Offshore wind-farm with transfer vessel

Virginia Governor Terry McAuliffe today became the first Democrat to join the OCS Governors Coalition, strengthening ongoing planning efforts between U.S. Governors and the U.S. Department of the Interior to offer the next round of offshore energy leases in both the Atlantic and Alaska.

Washington Post’s Reid Wilson reports:

Governors from Mid-Atlantic and Gulf Coast states, including Virginia’s Terry McAuliffe (D), urged Interior Secretary Sally Jewell on Monday to finalize rules that will eventually allow dramatically expanded offshore oil and gas drilling, bringing new industry — and millions in new tax revenue — to some states that have been shut out of the U.S. energy boom.

Jewell and senior Interior Department officials met with McAuliffe, North Carolina Gov. Pat McCrory (D), Alabama Gov. Robert Bentley (R) and Mississippi Gov. Phil Bryant (R) on Monday. The Interior Department is expected to release a Programmatic Environmental Impact Statement within days that would allow oil and gas companies to begin surveying the outer continental shelf for natural resources.
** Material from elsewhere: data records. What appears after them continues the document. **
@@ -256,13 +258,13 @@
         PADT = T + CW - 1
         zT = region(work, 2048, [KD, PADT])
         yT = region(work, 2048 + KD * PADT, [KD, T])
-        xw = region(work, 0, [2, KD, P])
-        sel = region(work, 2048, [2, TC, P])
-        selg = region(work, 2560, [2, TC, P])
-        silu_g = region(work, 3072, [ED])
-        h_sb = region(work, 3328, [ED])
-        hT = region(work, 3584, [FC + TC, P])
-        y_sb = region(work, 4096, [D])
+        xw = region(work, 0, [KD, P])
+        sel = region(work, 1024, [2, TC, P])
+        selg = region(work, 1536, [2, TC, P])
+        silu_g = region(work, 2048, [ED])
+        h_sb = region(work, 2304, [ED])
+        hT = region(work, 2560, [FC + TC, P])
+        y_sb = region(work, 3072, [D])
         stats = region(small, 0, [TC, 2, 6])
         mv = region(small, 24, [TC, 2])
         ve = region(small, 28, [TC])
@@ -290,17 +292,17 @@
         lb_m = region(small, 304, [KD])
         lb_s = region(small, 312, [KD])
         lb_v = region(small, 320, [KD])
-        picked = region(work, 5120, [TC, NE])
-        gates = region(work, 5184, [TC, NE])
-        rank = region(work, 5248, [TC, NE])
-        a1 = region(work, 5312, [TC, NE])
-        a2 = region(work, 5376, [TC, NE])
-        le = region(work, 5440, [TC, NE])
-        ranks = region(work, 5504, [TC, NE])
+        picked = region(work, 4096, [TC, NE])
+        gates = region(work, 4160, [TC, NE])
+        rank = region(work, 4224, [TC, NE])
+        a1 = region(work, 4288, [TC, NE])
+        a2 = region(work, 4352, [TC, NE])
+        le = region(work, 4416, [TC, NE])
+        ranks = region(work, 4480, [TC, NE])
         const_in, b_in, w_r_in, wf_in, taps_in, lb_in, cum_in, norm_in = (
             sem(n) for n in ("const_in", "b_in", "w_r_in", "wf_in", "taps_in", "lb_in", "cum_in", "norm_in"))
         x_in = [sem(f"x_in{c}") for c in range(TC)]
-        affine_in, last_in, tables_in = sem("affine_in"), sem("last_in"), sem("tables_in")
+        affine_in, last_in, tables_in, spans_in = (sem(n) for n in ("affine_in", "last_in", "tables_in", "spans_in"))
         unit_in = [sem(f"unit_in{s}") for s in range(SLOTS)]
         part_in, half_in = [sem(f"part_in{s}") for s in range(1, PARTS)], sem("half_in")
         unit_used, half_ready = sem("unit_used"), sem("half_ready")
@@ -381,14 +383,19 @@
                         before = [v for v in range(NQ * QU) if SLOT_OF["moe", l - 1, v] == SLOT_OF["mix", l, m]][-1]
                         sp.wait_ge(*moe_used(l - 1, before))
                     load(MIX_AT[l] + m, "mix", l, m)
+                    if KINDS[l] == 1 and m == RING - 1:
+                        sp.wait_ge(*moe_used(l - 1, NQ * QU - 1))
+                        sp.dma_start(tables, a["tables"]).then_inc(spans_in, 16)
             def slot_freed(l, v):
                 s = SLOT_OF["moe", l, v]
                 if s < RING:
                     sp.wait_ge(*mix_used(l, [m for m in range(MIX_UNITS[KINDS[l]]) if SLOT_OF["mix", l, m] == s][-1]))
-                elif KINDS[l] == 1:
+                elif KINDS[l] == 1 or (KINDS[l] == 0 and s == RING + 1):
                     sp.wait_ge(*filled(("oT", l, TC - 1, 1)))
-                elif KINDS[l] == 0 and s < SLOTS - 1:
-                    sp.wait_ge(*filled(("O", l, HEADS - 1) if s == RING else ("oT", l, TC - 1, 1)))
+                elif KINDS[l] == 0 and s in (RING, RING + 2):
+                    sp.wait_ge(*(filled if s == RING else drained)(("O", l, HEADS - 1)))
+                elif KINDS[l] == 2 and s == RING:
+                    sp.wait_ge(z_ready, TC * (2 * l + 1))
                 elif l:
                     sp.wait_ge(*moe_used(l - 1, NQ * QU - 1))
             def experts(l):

The OCS Governors Coalition was founded in 2011 to advocate for energy expansion through safe and responsible offshore energy production as part of a comprehensive national energy policy. The coalition provides a discussion and policy platform for offshore energy issues shared by the coastal states and the federal government. The governors of Alaska, Louisiana, Texas, Virginia, Mississippi, Alabama, South Carolina, and North Carolina are members.

Under the Sea 

Reports also note U.S. Dept. of Interior will soon issue rules outlining what companies will need to follow before performing seismic surveys.  Thirty years has past since the last surveys were taken to determine where or how much oil or natural gas lie beneath the Atlantic ocean.

Once the PEIS is issued, seismic surveys for oil and gas deposits could begin within a matter of months.

“We want to find out exactly what’s out there, but we also want to do it in an environmentally sound way,” McCrory said in an interview. He called the meeting “very positive.”